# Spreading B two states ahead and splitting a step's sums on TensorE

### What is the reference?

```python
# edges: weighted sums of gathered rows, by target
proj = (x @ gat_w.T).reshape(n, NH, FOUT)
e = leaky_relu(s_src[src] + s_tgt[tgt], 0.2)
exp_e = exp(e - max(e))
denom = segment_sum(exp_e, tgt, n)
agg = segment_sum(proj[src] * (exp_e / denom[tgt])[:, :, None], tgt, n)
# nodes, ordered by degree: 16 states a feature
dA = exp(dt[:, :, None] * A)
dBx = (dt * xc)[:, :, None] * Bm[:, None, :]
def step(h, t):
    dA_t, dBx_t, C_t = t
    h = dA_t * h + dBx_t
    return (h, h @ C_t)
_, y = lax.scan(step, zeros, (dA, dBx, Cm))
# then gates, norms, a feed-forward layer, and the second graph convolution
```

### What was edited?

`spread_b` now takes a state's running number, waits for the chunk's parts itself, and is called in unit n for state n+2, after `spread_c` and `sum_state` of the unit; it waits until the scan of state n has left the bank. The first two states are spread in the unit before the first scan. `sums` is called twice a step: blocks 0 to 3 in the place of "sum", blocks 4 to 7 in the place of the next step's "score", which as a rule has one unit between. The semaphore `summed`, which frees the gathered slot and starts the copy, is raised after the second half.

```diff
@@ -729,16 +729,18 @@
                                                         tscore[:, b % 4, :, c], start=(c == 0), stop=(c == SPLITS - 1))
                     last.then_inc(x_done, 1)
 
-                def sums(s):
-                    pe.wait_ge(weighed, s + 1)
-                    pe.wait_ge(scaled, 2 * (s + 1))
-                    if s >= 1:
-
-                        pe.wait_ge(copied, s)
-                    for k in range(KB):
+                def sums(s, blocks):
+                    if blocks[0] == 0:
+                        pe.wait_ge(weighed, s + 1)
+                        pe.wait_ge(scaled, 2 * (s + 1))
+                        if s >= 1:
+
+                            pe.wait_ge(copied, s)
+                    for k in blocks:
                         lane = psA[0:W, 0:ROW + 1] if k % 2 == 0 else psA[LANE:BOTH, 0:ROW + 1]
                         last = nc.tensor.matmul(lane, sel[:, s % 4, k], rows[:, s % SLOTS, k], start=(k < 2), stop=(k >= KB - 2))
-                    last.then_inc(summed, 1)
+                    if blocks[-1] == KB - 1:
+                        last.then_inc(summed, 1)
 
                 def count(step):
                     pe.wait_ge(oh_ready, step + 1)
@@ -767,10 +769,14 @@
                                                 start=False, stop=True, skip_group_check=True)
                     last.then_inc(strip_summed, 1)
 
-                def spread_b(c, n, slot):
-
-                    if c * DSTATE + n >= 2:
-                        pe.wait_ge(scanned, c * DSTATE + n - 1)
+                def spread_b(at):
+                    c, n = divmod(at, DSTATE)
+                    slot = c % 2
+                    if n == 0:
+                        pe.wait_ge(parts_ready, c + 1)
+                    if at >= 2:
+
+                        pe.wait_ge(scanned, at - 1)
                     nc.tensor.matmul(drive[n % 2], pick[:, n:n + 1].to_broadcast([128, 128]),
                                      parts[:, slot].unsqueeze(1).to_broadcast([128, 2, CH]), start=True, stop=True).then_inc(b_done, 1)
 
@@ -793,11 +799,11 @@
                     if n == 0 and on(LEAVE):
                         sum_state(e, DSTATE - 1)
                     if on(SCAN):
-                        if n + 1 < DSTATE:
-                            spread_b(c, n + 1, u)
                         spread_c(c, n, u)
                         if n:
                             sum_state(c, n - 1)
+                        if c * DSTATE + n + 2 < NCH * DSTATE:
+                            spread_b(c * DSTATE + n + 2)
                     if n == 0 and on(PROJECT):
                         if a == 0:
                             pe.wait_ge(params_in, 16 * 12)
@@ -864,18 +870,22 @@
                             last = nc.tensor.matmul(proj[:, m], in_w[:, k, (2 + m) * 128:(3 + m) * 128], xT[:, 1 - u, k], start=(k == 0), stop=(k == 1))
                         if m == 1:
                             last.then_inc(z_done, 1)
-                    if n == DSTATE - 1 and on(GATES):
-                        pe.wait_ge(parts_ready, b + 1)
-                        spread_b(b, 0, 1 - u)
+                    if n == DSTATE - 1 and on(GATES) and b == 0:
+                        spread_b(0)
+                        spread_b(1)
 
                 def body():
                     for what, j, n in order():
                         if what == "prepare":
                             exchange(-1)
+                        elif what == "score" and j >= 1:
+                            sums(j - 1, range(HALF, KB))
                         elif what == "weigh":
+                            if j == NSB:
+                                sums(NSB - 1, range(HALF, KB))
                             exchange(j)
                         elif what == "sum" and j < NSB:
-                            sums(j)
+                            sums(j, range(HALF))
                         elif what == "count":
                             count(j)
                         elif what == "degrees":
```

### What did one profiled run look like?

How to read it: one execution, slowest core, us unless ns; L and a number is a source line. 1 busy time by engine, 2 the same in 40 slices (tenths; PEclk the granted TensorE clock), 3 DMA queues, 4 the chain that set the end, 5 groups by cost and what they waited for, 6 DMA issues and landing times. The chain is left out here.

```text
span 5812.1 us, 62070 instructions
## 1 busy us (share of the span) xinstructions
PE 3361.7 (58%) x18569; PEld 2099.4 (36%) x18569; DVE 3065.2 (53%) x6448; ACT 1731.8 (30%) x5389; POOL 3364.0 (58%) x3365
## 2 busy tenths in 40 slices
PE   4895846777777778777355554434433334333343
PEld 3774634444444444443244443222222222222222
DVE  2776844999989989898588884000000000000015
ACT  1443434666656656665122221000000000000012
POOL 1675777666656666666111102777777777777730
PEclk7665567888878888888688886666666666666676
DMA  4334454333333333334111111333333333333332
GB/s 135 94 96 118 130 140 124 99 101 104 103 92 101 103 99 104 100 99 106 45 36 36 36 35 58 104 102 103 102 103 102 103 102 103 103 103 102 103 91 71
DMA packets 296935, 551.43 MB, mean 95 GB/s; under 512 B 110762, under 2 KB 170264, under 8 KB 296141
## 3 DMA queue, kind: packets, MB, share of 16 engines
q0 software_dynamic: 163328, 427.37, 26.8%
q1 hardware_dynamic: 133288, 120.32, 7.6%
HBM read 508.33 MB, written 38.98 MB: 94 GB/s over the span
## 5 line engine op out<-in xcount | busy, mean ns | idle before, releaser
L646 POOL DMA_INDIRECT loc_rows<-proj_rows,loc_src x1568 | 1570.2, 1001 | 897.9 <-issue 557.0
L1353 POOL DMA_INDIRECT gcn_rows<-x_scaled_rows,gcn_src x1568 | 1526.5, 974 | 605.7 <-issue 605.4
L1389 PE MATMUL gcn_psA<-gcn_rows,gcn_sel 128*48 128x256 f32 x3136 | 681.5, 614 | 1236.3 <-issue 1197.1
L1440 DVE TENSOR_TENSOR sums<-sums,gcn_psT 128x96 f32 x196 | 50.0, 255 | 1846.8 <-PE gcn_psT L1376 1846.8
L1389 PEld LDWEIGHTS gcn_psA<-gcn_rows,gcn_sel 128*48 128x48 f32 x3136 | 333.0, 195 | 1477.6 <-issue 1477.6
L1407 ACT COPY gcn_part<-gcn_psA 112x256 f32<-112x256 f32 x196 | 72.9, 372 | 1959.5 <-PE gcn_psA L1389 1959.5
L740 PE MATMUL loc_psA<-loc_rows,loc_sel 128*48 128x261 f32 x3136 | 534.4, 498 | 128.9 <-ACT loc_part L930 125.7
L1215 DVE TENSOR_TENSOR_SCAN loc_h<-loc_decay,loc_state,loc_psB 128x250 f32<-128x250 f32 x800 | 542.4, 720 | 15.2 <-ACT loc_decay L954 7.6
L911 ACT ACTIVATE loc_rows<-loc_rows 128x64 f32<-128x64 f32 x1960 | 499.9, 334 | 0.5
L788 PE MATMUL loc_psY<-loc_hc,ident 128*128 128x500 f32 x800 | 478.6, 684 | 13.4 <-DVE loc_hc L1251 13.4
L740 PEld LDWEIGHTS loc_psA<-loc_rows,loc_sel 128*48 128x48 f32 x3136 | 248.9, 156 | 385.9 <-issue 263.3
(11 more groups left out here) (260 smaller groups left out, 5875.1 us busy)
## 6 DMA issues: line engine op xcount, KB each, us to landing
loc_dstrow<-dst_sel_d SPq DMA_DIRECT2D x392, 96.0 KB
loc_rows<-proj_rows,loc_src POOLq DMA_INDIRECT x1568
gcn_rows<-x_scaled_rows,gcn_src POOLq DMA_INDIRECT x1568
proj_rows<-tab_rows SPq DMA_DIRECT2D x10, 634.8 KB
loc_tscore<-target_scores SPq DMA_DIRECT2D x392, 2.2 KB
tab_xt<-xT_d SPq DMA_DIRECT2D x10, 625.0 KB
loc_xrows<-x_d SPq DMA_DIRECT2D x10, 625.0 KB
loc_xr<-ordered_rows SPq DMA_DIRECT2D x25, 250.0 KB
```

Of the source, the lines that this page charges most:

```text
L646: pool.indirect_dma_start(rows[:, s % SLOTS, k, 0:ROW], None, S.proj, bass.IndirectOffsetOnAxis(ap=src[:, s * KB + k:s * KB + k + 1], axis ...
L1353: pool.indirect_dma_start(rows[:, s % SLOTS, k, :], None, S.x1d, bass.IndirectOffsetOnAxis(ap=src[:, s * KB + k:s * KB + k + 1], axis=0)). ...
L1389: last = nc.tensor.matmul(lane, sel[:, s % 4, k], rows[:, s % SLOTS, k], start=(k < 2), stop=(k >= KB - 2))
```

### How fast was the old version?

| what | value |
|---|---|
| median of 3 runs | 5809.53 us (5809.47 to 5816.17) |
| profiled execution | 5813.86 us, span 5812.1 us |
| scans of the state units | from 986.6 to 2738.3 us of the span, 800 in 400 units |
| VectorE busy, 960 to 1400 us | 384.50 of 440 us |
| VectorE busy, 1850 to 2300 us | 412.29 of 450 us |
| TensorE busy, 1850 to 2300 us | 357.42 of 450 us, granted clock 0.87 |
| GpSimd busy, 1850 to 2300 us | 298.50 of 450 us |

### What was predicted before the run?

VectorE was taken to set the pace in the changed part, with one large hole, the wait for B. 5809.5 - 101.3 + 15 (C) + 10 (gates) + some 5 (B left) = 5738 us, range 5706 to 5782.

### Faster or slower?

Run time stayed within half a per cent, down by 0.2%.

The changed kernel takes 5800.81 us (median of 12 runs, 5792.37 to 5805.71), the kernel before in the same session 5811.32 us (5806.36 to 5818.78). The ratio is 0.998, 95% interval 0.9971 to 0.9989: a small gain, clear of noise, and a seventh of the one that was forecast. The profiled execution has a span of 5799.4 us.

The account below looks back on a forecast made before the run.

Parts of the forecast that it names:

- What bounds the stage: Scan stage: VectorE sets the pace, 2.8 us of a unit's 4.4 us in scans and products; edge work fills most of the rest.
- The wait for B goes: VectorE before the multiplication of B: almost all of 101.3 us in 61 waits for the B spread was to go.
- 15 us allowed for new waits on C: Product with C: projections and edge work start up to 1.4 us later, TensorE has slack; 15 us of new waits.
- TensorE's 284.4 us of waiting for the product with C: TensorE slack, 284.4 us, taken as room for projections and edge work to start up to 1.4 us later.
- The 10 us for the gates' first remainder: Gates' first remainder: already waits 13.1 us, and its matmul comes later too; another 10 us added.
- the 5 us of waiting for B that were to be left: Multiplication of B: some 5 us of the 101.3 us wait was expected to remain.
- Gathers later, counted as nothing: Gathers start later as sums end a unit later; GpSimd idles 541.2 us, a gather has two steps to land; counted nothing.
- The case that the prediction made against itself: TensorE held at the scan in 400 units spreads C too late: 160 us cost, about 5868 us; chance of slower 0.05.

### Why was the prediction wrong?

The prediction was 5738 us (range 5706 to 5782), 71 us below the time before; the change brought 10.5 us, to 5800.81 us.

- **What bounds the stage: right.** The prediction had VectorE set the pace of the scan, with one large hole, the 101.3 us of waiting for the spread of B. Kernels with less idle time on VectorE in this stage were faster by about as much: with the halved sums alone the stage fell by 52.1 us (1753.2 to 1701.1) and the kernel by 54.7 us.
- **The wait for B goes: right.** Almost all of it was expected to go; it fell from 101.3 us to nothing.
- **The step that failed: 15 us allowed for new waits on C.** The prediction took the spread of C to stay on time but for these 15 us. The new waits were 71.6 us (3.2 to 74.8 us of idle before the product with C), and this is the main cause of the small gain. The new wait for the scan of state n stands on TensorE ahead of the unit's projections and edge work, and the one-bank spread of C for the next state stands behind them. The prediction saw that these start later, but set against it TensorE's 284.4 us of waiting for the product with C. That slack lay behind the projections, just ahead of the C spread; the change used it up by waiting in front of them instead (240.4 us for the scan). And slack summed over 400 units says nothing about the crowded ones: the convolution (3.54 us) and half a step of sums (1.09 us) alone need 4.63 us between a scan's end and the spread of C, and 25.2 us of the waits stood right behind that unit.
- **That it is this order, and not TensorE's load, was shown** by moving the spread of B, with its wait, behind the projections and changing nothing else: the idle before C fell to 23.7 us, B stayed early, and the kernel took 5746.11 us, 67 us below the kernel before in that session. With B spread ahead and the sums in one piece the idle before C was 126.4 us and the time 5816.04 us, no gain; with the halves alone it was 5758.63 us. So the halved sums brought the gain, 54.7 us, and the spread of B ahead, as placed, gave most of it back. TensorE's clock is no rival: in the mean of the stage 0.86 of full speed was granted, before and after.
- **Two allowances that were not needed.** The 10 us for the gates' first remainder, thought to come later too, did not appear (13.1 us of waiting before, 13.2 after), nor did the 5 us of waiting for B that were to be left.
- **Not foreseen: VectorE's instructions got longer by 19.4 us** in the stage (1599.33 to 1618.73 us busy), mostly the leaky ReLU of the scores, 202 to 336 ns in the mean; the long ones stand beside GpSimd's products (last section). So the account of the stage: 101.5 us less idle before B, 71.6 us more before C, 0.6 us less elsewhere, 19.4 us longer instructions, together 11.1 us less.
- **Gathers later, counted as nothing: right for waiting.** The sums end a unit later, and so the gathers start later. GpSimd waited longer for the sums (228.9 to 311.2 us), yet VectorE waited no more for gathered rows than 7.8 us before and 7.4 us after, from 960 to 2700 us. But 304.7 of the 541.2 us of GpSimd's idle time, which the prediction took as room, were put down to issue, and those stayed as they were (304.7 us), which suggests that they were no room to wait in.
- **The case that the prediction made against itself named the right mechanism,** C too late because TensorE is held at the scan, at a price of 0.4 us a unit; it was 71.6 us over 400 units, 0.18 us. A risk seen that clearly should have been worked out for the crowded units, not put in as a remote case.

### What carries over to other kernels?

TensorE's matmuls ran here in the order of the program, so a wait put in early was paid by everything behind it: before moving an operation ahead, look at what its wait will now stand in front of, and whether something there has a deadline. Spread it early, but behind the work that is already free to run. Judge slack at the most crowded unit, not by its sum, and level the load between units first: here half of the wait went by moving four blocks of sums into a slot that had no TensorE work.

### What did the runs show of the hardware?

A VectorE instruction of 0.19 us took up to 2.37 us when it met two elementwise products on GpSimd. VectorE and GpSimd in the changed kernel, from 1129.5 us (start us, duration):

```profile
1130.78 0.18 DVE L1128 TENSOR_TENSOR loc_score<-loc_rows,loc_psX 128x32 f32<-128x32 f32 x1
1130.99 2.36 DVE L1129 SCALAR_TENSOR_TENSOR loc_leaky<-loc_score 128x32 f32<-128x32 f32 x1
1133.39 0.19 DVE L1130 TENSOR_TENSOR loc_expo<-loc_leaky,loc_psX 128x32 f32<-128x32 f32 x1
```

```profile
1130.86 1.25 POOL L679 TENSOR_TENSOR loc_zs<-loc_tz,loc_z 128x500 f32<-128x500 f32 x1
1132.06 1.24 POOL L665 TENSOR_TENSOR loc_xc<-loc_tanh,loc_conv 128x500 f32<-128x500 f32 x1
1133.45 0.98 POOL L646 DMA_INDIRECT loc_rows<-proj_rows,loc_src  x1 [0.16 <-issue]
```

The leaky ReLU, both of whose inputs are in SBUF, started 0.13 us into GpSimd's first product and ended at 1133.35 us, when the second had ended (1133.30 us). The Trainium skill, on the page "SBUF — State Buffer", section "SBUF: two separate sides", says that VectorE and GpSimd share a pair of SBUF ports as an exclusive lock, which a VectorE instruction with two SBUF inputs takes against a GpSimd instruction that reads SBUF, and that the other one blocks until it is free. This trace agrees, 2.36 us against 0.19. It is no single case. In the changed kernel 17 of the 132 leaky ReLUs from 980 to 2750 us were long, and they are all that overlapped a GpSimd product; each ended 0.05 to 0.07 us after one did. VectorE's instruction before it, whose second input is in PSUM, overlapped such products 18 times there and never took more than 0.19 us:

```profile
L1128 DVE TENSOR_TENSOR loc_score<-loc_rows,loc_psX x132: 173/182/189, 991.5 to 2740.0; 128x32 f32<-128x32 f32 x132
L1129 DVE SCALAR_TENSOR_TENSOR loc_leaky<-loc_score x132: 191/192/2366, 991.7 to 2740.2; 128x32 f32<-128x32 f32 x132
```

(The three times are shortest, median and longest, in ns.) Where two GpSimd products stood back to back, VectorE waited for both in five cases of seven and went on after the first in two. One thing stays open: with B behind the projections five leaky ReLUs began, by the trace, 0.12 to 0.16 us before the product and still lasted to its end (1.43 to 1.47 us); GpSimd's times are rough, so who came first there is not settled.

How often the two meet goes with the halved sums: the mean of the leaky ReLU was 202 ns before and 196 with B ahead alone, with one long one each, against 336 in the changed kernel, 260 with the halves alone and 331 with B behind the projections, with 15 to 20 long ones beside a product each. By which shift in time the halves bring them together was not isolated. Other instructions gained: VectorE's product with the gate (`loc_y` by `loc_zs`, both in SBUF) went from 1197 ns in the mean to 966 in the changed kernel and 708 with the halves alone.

━━━━━━━━━━━━━━━━

§ About this exercise: Determine how many lines of the data contain the word "expected", and reply with that number only.

§ Result: 2